Exercise requirements: Scan the records below for lines with the word "goes", then state how many you find and nothing else.

Given data:

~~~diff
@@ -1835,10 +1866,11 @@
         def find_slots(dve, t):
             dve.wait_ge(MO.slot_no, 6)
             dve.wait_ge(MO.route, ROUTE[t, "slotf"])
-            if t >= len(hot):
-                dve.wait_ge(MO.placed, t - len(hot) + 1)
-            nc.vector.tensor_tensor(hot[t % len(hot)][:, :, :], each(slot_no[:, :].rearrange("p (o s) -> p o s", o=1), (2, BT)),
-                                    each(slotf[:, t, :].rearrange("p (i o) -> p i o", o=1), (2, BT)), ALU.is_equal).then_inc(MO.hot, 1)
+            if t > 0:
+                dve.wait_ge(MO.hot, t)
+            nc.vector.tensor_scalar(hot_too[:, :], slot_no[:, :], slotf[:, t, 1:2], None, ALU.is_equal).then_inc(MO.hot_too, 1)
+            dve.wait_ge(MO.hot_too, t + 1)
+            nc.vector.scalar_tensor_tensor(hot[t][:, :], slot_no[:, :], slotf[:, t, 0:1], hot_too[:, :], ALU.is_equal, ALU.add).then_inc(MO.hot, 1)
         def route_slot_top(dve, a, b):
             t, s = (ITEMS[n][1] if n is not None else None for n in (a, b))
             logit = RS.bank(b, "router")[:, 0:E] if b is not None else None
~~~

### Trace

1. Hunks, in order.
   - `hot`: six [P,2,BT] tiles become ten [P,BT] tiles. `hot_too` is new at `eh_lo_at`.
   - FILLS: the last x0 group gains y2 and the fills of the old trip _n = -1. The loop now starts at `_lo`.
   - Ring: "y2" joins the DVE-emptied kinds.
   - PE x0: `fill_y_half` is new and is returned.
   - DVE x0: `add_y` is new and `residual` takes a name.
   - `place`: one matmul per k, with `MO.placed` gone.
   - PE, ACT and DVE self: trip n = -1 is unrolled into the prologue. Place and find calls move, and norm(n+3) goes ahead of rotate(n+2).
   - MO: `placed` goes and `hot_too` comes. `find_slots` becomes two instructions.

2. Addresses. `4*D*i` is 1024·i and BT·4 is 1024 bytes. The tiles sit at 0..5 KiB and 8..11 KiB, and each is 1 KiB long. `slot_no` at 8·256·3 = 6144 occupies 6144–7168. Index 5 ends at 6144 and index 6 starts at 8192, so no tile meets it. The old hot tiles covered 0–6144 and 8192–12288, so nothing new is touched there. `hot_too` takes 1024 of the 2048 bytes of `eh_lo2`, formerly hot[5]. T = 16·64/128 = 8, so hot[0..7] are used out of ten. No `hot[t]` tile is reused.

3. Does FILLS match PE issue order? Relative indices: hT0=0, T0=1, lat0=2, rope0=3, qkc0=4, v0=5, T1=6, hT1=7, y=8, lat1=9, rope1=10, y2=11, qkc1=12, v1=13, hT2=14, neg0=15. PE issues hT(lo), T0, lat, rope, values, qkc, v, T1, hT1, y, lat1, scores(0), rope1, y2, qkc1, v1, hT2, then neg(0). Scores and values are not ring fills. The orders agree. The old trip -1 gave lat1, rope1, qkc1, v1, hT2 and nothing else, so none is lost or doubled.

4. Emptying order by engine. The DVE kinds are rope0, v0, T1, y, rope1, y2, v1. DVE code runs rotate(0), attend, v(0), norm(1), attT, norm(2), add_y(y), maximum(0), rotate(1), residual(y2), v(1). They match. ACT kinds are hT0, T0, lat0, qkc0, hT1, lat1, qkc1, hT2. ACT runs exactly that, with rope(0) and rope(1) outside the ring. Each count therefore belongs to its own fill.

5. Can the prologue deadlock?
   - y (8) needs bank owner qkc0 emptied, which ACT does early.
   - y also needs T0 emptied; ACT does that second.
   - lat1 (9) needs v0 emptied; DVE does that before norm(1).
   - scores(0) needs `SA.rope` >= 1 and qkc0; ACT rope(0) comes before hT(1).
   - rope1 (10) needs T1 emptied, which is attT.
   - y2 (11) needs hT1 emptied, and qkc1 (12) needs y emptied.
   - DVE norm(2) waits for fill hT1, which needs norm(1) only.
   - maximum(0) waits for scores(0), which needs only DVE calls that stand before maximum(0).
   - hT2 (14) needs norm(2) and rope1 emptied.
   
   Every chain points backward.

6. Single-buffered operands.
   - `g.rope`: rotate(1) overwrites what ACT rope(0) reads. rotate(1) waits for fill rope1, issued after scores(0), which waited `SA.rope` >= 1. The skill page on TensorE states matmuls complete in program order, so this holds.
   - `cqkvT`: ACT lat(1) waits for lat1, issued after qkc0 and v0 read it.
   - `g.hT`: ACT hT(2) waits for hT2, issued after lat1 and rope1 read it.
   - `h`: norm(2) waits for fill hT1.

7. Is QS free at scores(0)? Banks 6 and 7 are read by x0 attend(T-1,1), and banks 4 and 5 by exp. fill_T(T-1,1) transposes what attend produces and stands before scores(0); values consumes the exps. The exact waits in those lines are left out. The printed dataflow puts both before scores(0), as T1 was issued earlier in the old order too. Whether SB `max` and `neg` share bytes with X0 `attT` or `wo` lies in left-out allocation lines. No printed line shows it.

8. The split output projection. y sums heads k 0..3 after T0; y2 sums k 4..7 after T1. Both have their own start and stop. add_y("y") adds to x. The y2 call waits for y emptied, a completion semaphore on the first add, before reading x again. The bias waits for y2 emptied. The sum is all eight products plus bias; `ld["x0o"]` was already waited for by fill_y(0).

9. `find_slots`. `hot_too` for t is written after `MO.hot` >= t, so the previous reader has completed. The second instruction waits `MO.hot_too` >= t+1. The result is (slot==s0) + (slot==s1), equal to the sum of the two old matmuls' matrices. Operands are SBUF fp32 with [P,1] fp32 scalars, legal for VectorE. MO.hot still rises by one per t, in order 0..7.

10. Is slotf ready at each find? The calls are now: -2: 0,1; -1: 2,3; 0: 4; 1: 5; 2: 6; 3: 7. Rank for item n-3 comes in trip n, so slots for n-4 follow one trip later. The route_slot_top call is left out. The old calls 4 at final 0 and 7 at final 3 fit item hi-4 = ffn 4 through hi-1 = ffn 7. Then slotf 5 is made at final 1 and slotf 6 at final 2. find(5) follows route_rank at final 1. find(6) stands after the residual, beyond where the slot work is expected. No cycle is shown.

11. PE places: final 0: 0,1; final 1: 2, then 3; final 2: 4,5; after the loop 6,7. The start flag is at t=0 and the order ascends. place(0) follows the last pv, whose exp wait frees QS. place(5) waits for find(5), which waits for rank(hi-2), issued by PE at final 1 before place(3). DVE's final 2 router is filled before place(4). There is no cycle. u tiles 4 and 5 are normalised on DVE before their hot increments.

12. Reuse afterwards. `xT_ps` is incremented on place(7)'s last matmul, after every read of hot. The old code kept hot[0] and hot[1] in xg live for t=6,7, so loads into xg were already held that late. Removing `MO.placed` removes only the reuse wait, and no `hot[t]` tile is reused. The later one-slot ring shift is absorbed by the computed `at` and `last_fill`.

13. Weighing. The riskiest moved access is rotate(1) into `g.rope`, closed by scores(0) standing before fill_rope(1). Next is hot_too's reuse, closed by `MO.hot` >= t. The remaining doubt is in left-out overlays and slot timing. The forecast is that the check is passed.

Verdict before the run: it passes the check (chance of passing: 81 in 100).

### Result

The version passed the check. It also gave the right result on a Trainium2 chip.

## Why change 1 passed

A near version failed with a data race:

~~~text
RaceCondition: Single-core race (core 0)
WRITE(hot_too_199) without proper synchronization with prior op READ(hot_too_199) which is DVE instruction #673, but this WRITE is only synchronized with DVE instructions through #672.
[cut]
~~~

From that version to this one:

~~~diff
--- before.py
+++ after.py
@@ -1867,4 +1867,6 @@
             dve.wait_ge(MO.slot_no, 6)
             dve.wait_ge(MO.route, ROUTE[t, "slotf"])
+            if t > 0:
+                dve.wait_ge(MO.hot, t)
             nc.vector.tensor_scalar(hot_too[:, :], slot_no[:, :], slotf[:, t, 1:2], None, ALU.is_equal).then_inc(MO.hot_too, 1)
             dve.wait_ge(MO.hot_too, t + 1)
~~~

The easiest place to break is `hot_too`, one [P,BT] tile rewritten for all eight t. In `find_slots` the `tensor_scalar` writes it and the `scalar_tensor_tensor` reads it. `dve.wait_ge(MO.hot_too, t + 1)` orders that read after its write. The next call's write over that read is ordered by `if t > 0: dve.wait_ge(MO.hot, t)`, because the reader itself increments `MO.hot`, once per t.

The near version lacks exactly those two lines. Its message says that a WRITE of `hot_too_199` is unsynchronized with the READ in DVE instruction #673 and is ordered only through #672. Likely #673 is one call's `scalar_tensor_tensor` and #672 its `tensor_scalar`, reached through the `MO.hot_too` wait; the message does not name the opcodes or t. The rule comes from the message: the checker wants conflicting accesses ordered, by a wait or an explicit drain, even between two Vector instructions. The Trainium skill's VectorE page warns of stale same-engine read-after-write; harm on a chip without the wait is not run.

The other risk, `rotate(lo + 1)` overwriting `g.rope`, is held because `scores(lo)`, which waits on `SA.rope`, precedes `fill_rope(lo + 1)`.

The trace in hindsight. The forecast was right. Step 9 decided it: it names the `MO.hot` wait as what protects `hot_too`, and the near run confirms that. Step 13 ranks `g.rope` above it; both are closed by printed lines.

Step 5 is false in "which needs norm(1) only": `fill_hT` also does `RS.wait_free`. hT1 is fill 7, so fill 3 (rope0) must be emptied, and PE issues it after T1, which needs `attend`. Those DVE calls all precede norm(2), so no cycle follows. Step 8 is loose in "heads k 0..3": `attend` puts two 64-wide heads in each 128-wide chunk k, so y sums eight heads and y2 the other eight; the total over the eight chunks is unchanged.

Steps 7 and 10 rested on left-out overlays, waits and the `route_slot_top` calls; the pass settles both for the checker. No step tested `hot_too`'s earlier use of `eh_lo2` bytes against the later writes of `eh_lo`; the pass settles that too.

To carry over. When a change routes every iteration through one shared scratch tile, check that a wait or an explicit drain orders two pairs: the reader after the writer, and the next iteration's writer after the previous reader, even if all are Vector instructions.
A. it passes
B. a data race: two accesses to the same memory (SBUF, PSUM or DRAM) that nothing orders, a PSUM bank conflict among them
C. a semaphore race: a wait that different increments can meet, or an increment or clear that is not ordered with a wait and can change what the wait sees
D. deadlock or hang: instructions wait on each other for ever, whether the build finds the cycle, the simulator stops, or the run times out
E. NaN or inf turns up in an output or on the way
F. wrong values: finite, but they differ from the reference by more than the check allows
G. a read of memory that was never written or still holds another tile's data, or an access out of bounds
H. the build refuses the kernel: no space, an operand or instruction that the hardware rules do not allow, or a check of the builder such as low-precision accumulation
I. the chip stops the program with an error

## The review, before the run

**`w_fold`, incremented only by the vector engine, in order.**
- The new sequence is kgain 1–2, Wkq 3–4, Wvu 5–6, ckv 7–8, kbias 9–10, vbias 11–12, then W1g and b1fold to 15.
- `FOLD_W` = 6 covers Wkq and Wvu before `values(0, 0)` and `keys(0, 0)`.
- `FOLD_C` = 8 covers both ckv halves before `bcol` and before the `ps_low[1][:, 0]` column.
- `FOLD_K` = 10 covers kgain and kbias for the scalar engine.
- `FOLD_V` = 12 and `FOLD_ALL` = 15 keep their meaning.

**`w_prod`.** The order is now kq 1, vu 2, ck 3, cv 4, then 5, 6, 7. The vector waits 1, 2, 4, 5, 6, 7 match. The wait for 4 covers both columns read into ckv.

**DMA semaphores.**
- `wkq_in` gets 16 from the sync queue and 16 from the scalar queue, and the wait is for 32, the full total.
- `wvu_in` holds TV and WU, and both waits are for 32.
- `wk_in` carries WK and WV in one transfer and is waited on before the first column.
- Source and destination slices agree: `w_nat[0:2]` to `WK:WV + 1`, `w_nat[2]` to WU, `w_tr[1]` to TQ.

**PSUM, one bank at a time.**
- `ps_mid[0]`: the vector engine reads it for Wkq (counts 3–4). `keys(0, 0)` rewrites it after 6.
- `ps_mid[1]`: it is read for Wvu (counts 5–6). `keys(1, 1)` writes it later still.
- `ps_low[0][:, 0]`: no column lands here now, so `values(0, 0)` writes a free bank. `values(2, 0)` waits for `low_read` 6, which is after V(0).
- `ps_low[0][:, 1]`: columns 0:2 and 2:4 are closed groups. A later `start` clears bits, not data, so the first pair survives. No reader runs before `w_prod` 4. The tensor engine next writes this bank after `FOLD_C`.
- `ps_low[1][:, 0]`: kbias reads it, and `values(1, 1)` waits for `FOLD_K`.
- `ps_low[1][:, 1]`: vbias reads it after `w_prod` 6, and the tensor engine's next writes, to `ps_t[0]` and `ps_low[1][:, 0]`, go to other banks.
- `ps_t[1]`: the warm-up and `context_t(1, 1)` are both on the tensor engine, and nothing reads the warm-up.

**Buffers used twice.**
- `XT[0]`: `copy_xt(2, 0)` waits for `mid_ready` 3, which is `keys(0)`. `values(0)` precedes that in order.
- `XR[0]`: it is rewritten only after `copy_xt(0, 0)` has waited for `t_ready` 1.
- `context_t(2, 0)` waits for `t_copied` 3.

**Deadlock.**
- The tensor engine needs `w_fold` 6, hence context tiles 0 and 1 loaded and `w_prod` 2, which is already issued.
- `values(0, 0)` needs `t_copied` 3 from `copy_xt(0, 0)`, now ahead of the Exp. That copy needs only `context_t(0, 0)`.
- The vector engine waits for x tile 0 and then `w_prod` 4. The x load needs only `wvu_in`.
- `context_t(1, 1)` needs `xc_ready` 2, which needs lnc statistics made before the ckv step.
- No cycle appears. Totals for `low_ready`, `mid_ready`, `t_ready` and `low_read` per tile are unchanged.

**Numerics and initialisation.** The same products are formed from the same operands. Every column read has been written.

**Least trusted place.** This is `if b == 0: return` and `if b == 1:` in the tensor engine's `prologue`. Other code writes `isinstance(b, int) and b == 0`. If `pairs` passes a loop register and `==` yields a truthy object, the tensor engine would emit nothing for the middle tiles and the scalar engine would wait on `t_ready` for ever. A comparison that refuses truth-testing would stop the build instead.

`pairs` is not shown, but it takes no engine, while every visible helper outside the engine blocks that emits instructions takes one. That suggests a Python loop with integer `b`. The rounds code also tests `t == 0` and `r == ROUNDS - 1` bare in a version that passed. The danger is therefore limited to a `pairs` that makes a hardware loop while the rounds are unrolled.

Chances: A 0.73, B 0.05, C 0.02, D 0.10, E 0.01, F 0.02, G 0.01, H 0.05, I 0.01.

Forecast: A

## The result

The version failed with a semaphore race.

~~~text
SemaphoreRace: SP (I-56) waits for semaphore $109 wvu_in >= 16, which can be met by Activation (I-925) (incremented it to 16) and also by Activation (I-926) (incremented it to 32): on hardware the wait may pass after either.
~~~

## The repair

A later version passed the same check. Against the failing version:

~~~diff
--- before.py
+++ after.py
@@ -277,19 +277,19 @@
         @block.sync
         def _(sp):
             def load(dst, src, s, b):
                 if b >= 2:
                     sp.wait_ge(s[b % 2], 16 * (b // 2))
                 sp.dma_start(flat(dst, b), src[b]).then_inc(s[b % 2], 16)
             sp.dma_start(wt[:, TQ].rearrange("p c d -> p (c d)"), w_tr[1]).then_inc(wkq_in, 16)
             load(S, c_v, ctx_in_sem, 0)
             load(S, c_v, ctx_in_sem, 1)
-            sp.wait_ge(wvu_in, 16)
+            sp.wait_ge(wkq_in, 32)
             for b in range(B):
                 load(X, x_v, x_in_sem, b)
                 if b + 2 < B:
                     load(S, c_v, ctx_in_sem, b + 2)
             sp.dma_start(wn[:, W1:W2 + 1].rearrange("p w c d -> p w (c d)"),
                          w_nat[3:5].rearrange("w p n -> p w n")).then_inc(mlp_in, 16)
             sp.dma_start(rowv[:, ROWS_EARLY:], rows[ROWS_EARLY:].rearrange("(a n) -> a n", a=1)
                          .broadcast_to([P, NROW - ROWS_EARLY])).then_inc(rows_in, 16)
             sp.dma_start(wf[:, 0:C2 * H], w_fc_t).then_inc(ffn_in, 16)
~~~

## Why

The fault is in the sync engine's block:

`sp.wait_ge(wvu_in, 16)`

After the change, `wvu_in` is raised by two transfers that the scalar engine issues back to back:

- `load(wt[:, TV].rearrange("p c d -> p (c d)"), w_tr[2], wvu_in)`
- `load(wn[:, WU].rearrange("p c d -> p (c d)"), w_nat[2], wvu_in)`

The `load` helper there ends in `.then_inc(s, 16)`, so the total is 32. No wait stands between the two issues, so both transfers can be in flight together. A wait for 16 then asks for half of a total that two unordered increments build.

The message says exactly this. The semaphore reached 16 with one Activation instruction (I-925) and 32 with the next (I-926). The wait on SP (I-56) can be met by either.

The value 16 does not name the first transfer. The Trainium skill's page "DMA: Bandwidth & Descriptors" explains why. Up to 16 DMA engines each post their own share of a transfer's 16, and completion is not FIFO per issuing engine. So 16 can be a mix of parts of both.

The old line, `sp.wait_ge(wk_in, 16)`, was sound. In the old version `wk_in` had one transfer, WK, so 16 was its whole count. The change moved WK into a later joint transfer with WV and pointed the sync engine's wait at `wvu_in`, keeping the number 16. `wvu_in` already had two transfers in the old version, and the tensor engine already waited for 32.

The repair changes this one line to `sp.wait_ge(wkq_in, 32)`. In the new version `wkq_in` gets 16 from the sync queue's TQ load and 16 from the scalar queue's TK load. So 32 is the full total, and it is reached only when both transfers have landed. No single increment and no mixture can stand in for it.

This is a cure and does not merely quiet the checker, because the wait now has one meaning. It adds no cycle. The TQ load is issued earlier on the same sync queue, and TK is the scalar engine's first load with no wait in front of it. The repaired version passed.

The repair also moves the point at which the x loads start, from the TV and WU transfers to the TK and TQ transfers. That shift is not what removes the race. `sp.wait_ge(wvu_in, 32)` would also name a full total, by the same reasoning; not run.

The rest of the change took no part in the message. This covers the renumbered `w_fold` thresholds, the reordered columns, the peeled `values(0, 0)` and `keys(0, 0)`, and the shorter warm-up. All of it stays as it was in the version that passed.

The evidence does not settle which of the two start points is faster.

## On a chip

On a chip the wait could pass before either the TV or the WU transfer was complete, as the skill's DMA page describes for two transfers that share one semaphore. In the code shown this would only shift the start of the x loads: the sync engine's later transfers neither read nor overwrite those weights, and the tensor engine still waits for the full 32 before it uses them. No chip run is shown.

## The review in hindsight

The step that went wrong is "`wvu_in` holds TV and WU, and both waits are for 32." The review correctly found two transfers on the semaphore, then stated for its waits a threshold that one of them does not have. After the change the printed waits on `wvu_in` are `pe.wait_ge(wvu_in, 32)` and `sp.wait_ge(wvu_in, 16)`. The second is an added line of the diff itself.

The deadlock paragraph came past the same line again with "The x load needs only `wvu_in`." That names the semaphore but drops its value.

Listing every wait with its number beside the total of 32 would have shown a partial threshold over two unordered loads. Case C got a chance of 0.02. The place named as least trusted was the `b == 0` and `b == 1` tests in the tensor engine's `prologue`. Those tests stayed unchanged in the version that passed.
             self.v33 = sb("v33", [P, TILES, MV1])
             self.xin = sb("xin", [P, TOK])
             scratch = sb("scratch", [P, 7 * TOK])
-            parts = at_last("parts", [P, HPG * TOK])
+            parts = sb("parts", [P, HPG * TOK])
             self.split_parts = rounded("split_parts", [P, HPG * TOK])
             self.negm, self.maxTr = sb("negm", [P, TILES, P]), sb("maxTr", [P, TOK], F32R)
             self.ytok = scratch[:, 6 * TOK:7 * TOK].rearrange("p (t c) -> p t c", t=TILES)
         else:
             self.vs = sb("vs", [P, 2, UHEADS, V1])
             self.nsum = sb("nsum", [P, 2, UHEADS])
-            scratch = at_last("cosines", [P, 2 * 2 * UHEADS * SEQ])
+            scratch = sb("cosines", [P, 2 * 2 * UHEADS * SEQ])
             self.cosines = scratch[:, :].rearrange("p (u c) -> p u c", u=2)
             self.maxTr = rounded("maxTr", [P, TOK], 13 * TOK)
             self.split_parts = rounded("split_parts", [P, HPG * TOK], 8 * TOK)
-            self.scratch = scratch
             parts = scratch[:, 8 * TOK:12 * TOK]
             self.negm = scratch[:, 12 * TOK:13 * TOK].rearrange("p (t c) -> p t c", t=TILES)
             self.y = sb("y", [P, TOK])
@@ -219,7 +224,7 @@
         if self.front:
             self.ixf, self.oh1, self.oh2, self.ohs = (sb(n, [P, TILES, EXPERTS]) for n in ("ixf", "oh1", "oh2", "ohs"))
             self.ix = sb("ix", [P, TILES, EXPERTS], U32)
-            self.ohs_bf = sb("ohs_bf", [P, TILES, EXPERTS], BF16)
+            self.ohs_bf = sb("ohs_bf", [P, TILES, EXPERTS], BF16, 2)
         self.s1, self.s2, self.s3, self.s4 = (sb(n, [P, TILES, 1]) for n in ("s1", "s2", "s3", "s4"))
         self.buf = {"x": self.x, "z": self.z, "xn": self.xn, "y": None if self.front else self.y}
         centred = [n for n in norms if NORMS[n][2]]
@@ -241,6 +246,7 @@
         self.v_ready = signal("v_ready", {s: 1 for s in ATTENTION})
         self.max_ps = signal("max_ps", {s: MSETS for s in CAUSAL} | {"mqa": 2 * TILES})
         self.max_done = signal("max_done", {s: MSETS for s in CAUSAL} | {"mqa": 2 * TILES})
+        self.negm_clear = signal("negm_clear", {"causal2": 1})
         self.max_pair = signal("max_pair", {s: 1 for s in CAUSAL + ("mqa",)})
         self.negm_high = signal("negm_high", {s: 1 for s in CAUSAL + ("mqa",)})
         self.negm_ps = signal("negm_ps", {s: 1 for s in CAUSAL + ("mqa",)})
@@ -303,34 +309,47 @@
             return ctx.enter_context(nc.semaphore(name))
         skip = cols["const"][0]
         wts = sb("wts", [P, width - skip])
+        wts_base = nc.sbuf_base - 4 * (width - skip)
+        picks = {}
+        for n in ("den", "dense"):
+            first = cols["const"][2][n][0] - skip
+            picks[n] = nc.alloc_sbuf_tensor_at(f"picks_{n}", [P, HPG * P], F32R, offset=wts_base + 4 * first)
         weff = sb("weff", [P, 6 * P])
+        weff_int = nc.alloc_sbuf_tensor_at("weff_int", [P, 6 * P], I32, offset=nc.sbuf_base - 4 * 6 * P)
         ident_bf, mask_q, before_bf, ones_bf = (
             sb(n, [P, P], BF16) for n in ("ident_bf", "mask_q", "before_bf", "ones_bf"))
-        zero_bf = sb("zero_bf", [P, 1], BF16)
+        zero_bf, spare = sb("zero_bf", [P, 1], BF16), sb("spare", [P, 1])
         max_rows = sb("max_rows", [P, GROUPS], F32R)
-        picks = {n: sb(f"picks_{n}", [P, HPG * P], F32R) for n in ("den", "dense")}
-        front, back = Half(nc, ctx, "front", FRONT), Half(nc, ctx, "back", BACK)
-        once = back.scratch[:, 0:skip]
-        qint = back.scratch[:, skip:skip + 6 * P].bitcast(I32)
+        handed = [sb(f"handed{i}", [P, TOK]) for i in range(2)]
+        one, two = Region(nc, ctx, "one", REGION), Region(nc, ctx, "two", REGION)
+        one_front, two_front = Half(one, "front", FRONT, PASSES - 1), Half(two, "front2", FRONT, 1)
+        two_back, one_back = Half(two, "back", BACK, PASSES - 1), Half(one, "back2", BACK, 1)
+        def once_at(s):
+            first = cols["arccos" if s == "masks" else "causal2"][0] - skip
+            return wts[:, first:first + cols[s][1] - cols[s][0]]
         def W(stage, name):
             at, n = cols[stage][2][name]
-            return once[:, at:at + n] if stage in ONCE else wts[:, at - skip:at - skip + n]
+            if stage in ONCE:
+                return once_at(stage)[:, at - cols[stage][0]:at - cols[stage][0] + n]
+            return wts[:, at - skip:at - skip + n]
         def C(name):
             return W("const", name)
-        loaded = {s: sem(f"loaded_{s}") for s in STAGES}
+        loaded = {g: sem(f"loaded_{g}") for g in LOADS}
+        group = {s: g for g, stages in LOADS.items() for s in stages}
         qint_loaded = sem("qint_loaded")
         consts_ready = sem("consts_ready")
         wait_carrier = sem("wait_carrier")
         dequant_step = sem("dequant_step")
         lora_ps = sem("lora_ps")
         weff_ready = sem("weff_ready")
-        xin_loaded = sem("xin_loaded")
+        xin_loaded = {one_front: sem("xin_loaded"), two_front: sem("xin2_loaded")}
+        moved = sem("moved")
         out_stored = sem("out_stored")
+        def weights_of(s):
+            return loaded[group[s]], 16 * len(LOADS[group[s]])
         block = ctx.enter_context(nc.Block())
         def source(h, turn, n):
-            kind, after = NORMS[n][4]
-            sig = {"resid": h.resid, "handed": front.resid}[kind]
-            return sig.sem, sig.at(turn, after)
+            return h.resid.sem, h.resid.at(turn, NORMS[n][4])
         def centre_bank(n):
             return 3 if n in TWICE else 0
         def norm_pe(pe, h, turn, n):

Result: 2